Task directions
In the records that come next, find every line with "squares". Return those lines.

Data extracted from a collection:
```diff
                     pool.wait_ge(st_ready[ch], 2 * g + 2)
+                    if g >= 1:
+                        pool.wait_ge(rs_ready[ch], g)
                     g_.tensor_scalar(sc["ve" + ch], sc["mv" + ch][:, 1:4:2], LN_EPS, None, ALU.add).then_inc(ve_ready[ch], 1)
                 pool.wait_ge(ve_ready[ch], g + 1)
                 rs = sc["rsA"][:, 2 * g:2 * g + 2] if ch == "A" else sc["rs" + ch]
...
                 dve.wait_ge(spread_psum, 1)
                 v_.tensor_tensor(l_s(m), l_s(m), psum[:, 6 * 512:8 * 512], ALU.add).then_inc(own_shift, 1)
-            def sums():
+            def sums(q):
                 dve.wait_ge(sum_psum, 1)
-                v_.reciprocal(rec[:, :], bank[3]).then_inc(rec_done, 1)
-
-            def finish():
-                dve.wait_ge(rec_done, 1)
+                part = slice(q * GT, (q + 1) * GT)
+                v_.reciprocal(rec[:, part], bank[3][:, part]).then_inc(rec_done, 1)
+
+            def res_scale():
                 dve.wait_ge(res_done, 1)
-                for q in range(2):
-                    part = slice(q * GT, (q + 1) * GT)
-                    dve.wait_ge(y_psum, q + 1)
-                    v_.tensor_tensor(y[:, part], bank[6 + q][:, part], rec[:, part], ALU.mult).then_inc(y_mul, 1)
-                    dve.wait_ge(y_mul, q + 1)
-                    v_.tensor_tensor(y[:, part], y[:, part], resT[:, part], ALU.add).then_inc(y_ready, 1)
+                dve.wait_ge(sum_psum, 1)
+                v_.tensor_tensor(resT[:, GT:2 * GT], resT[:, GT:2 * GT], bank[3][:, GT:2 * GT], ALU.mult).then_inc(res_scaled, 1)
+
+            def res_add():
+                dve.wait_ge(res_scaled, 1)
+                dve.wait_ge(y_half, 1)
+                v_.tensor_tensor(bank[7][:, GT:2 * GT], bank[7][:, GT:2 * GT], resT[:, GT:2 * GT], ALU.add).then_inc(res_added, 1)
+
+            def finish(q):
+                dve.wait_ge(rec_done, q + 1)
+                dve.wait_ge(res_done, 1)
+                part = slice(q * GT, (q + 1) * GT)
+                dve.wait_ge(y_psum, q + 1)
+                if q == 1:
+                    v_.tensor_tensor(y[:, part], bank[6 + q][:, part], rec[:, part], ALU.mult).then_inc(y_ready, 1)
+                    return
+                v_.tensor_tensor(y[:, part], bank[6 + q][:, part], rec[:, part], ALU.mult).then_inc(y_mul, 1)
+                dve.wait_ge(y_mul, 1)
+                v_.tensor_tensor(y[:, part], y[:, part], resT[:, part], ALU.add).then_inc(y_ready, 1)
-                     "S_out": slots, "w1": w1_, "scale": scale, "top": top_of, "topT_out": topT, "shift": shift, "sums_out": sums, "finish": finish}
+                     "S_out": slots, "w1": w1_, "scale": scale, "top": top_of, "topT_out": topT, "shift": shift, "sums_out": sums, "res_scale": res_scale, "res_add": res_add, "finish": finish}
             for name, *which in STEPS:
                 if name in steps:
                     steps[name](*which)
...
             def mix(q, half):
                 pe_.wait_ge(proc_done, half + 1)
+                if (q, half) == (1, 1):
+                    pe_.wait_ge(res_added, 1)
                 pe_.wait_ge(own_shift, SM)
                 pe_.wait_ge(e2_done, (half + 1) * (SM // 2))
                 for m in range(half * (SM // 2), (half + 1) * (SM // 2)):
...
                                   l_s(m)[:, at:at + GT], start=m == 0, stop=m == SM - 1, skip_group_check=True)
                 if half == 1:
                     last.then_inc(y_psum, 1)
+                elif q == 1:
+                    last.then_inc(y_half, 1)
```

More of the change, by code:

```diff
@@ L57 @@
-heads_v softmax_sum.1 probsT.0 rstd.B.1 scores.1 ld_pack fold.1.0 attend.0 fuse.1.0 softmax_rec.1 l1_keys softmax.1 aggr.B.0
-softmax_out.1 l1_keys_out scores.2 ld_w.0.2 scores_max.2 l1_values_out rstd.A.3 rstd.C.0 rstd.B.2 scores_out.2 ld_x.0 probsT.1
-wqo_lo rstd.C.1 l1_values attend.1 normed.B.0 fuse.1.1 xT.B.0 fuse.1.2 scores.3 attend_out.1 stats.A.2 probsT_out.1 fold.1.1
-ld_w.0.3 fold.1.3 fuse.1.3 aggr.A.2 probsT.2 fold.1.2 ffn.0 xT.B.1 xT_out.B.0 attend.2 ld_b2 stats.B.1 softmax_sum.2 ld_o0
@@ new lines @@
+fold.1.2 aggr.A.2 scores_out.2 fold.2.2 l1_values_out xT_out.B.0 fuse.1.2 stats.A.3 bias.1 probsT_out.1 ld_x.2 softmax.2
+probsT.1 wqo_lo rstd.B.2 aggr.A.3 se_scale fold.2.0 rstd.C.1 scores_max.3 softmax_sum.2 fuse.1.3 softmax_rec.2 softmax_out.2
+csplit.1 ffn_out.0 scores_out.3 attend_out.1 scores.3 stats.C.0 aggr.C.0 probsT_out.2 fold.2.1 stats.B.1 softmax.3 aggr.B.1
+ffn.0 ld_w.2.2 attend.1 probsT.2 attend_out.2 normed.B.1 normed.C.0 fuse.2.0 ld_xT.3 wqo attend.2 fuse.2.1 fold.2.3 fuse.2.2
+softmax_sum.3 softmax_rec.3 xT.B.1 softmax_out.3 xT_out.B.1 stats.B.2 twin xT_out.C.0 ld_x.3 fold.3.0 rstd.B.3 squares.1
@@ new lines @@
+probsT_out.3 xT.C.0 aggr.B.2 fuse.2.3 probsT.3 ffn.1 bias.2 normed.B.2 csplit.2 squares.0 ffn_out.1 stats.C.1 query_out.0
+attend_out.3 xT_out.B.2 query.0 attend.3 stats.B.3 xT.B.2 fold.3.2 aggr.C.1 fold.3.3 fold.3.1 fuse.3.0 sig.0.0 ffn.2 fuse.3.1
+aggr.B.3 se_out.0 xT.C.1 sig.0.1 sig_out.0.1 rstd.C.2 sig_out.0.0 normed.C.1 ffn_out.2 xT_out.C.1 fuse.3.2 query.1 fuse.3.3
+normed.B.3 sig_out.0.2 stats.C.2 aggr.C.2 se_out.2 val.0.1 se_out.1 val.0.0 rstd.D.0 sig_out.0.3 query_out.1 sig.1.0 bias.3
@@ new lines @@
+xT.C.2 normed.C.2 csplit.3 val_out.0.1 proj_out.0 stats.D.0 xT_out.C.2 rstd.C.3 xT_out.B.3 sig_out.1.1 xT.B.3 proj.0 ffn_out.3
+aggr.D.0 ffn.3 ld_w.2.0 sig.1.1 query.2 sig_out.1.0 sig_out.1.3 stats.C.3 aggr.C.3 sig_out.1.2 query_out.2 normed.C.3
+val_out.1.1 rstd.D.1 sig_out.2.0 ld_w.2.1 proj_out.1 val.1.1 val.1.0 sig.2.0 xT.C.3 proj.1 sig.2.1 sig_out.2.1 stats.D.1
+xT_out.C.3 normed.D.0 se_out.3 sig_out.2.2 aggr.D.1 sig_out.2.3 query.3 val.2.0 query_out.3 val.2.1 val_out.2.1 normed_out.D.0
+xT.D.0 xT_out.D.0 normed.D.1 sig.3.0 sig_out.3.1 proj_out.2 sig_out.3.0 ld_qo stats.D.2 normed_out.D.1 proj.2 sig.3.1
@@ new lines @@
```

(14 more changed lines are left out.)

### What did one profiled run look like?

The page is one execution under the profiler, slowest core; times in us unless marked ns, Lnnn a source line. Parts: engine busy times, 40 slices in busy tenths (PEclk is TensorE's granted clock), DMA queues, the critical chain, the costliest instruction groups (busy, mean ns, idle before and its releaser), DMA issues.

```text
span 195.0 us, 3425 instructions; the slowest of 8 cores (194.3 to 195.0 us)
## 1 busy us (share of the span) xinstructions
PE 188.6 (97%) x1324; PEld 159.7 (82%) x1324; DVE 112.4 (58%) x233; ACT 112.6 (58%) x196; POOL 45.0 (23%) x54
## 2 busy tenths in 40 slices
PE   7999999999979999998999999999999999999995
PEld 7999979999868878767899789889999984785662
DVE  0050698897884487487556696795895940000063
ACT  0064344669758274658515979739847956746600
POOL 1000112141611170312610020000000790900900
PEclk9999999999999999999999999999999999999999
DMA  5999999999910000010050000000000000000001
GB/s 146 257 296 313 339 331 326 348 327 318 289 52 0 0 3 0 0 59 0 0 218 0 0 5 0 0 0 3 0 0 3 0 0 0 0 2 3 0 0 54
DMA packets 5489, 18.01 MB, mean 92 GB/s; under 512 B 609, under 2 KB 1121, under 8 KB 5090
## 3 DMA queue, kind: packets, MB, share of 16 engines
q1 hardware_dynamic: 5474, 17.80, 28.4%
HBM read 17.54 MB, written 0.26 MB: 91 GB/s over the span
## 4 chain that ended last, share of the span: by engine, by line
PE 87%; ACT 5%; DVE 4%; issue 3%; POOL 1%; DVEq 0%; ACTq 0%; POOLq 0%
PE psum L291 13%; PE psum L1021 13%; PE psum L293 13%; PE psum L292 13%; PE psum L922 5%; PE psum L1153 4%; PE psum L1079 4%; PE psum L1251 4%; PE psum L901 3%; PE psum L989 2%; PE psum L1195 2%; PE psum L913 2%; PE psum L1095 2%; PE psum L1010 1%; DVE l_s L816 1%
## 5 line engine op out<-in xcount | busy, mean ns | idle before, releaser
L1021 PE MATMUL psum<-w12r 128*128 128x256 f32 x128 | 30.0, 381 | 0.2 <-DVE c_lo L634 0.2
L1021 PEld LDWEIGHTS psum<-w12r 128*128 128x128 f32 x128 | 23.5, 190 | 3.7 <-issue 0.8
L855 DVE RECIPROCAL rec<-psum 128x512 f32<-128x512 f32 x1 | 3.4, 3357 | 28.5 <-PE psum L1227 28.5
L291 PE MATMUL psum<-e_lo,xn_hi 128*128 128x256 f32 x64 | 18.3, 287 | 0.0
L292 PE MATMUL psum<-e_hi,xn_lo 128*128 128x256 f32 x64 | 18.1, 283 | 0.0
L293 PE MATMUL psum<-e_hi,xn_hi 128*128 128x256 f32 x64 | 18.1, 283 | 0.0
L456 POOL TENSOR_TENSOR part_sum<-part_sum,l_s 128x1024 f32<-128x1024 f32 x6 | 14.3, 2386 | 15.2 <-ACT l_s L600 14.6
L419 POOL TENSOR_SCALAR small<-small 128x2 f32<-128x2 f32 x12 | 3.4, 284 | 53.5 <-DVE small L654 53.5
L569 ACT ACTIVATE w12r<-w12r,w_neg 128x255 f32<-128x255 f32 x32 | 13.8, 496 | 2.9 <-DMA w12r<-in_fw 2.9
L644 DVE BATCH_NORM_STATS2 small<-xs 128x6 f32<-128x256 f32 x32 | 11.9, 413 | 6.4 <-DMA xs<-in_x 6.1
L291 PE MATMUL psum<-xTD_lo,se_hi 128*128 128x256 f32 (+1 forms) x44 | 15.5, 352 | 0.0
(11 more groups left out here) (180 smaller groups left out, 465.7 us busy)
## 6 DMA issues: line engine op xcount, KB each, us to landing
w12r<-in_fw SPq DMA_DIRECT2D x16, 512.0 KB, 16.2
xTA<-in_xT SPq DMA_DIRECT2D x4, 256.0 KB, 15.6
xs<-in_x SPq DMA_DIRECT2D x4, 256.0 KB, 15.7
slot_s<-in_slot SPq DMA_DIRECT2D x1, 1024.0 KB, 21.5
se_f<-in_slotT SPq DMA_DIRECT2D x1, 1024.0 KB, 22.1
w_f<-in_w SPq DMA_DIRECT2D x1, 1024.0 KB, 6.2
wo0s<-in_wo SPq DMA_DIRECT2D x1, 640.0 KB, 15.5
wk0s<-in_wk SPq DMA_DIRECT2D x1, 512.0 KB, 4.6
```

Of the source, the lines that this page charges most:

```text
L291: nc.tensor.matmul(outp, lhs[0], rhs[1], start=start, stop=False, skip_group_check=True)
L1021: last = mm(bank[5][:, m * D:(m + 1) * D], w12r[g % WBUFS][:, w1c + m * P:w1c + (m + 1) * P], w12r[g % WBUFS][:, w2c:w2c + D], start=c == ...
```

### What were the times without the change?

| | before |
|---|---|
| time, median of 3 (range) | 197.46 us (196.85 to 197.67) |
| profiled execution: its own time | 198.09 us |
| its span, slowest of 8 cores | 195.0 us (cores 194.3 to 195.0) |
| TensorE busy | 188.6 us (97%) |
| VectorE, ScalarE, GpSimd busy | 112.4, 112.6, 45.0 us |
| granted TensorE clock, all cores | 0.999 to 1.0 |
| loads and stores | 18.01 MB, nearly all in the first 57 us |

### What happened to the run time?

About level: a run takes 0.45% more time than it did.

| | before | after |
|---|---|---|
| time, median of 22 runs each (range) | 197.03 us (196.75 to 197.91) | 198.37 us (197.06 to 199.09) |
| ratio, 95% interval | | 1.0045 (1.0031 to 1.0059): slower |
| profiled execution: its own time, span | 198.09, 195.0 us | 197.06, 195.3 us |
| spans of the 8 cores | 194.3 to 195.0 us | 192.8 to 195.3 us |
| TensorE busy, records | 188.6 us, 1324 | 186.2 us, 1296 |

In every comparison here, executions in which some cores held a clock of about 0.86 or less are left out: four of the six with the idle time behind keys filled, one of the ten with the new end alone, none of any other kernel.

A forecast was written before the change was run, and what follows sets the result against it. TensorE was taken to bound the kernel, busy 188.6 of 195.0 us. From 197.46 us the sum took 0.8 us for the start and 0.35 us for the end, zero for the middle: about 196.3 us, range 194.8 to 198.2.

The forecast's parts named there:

Problem solution
+softmax_sum.3 softmax_rec.3 xT.B.1 softmax_out.3 xT_out.B.1 stats.B.2 twin xT_out.C.0 ld_x.3 fold.3.0 rstd.B.3 squares.1
+probsT_out.3 xT.C.0 aggr.B.2 fuse.2.3 probsT.3 ffn.1 bias.2 normed.B.2 csplit.2 squares.0 ffn_out.1 stats.C.1 query_out.0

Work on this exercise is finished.